How aircraft avoids turbulence and the importance of the weather radar system

Turbulence is a common concern for both pilots and passengers during air travel. It refers to the irregular and often unpredictable movement of air that can cause the aircraft to experience sudden jolts or changes in altitude. To ensure a safe and comfortable flight, aircraft employ various measures to avoid turbulence, one of which is the use of a weather radar system. In this article, we will explore how aircraft navigate around turbulence and the role of weather radar in enhancing flight safety.

What is turbulence and what causes it?

Turbulence is a phenomenon in fluid dynamics characterized by chaotic changes in pressure and flow velocity. It occurs when a fluid motion becomes disrupted and exhibits irregular fluctuations instead of flowing smoothly in parallel layers, which is known as laminar flow. Turbulence is commonly observed in various natural and everyday phenomena such as fast-flowing rivers, surf, billowing storm clouds, and smoke from a chimney.

The primary cause of turbulence is excessive kinetic energy in certain parts of a fluid flow, which surpasses the damping effect of the fluid's viscosity. In other words, the energy within the fluid overcomes its natural resistance to flow smoothly, resulting in chaotic and unsteady vortices of various sizes. These vortices interact with each other, leading to increased drag due to friction effects. Consequently, more energy is required to pump the fluid through a pipe or any other conduit.

Several factors contribute to the occurrence of turbulence in different contexts. Here are some common causes:

• Mountain Waves: When air encounters mountains, some air masses can crowd against the mountains, causing them to rise. These rising air masses can propagate as wide, gentle oscillations or break up into turbulent currents, leading to turbulence experienced in aircraft.
• Jet Streams: Jet streams are narrow, meandering bands of swift winds located near the poles. Differences in wind velocities as an aircraft moves away from regions of maximum wind speeds create shear regions that are prone to turbulence.
• Storms: Thunderstorms can generate turbulent conditions due to the disorderly air associated with them. This is a relatively new discovery by researchers. 

  

  Photo: CBC

  
  

The impact of turbulence on aircraft

The impact of turbulence on aircraft can vary in severity and can affect both the aircraft itself and the passengers on board. 

Turbulence is the irregular movement of air currents, which can cause the aircraft to experience shaking or abrupt changes in its trajectory.

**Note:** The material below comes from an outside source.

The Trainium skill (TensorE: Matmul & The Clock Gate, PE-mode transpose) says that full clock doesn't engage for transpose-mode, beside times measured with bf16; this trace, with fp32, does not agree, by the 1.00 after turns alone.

While turbulence is a common phenomenon experienced during flights, it is important to note that it typically doesn't pose significant safety risks. The vast majority of flights encounter turbulence to some degree, with most instances causing the aircraft to drop only about 20 to 50 feet in altitude, which is not substantial considering commercial airplanes fly at much higher altitudes.

Regarding the impact on the aircraft itself, modern airplanes are designed to withstand turbulence without sustaining structural damage. Whether constructed from materials such as aluminum, steel, or carbon fiber, the fuselage and engines are built to endure the effects of turbulence. Airplanes undergo rigorous testing and adhere to strict safety standards to ensure their ability to handle turbulent conditions without compromising their structural integrity.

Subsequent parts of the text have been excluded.